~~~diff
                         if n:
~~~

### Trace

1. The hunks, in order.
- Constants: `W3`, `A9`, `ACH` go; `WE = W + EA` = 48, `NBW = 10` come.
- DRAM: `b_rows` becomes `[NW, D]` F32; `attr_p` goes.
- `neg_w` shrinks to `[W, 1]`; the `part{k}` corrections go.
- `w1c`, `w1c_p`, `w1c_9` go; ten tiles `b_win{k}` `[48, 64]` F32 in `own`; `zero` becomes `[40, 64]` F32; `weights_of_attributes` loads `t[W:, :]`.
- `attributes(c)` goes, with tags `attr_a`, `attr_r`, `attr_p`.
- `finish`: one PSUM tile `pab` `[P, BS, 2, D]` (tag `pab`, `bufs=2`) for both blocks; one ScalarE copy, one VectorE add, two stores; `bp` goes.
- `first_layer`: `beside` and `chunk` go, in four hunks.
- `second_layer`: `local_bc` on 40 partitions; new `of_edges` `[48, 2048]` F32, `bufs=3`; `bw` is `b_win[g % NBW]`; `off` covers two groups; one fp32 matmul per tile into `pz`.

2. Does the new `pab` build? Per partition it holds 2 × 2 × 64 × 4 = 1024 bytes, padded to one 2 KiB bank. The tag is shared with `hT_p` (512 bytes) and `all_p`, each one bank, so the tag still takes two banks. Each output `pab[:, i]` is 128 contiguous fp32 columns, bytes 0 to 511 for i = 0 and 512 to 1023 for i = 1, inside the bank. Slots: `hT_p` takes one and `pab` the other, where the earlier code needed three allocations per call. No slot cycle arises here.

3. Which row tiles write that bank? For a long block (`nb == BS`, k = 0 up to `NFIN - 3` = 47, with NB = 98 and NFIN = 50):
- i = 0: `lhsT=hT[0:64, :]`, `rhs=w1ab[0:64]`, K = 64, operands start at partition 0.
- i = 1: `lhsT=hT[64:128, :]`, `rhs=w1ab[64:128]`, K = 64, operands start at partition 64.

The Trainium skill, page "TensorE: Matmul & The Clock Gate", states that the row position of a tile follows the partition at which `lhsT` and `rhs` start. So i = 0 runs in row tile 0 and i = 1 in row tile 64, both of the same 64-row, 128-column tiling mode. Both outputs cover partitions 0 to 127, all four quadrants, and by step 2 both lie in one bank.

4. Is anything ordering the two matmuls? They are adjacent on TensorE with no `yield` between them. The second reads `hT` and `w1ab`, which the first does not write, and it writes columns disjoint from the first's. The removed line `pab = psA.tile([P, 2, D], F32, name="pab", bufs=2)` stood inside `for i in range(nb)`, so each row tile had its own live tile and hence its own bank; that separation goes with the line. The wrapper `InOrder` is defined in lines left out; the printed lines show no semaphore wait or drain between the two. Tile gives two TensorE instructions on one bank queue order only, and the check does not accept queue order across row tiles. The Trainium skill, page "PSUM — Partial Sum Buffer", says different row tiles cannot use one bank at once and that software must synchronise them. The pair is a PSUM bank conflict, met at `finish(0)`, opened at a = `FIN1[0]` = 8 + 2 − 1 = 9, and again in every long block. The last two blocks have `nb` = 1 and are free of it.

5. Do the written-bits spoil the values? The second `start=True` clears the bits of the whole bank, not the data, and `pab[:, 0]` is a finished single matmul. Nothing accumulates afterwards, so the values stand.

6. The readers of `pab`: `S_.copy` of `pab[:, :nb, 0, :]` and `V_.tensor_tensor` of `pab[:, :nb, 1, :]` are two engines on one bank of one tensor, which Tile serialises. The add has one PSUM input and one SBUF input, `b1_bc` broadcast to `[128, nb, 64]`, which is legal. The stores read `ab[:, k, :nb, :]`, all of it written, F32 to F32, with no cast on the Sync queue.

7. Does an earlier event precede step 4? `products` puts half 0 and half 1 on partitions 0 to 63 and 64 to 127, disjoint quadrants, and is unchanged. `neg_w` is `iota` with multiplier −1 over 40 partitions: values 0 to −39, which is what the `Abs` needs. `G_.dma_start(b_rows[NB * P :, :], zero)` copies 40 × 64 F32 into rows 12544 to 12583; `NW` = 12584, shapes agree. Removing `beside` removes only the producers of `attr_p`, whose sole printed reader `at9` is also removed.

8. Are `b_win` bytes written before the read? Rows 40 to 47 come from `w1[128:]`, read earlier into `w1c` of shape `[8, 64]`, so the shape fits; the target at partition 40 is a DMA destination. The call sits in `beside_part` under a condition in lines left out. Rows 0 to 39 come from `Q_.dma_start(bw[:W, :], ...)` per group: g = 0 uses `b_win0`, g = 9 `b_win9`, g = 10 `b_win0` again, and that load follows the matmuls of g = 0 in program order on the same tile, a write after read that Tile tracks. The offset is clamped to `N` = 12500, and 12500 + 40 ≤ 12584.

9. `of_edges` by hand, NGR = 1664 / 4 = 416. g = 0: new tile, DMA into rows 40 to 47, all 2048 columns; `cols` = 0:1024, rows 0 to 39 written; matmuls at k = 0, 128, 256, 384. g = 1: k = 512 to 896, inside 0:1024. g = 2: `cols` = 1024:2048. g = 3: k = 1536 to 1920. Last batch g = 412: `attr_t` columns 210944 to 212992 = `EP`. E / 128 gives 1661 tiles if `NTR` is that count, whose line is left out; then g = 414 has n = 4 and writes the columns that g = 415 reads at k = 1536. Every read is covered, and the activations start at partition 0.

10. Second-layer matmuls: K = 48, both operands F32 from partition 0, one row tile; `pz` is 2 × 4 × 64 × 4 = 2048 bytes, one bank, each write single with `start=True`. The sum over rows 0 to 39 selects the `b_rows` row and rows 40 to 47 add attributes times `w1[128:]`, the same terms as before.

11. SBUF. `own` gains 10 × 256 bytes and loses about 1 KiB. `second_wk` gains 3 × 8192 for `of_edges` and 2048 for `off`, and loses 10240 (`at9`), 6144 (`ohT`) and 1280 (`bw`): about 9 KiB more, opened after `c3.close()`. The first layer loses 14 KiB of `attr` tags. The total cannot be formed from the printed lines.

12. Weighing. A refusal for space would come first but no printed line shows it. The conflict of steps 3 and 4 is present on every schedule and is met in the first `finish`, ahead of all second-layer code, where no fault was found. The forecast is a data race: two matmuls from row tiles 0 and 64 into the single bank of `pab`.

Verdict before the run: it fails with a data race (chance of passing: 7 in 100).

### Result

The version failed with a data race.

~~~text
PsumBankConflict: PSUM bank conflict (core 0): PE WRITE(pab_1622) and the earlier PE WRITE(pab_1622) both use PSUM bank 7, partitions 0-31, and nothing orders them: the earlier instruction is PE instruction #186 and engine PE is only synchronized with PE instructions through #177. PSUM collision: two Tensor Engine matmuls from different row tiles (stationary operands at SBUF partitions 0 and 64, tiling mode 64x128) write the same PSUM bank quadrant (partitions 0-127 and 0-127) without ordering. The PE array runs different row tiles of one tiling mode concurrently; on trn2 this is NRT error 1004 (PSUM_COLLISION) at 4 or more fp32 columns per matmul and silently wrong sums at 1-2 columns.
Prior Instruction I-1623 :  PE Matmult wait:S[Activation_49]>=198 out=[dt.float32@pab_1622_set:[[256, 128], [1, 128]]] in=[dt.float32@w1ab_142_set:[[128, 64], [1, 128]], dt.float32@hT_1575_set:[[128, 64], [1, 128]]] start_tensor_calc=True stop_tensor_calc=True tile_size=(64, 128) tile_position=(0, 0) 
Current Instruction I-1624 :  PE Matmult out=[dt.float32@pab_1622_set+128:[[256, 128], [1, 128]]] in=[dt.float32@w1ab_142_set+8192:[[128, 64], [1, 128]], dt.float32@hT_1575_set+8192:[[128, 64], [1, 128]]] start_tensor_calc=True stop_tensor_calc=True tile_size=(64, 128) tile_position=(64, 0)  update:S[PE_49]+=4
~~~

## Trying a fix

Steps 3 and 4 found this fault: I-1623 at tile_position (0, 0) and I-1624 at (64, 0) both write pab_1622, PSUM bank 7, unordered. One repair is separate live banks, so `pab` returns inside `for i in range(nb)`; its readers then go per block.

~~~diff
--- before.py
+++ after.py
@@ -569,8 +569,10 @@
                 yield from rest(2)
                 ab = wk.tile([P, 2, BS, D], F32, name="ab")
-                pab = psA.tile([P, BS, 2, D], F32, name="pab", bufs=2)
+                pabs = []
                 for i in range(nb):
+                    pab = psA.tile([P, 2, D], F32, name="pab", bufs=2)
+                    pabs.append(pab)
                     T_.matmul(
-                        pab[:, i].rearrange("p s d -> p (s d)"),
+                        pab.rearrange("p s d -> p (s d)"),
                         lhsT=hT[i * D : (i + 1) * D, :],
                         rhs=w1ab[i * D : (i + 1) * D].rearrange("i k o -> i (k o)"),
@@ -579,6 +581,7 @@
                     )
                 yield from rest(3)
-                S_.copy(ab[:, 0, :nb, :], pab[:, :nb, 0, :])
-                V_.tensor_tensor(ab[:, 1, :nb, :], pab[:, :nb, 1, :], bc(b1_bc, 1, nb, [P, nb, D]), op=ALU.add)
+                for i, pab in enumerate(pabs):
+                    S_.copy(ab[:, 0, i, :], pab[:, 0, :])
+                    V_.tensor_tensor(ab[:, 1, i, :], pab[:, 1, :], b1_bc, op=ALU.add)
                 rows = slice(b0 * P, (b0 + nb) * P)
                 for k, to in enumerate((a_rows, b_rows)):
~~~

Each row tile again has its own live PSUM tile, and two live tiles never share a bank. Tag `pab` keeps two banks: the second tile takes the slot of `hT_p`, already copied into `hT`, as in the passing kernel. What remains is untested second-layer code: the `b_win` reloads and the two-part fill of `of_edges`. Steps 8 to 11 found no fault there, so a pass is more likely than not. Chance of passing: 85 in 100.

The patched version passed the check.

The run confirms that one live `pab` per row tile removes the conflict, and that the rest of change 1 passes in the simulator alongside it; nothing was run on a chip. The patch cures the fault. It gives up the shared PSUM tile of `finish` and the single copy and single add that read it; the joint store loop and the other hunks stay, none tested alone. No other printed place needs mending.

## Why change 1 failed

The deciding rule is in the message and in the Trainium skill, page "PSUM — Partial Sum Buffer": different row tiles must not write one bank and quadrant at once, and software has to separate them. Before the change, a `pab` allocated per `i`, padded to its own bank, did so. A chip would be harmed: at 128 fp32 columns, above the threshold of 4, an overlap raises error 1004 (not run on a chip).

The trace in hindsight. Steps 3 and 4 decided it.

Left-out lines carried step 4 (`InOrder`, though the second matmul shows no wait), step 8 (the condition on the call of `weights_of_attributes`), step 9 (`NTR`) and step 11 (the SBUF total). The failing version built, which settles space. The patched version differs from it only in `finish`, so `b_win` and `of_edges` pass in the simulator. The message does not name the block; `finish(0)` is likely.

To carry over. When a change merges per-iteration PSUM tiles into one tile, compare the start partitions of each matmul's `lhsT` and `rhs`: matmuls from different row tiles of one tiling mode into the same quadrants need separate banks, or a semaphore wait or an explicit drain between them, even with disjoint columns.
____
• **Problem details**
Return all lines from the entries that contain the string "where".

• **Solution to this task**
2. Does the new `pab` build? Per partition it holds 2 × 2 × 64 × 4 = 1024 bytes, padded to one 2 KiB bank. The tag is shared with `hT_p` (512 bytes) and `all_p`, each one bank, so the tag still takes two banks. Each output `pab[:, i]` is 128 contiguous fp32 columns, bytes 0 to 511 for i = 0 and 512 to 1023 for i = 1, inside the bank. Slots: `hT_p` takes one and `pab` the other, where the earlier code needed three allocations per call. No slot cycle arises here.
12. Weighing. A refusal for space would come first but no printed line shows it. The conflict of steps 3 and 4 is present on every schedule and is met in the first `finish`, ahead of all second-layer code, where no fault was found. The forecast is a data race: two matmuls from row tiles 0 and 64 into the single bank of `pab`.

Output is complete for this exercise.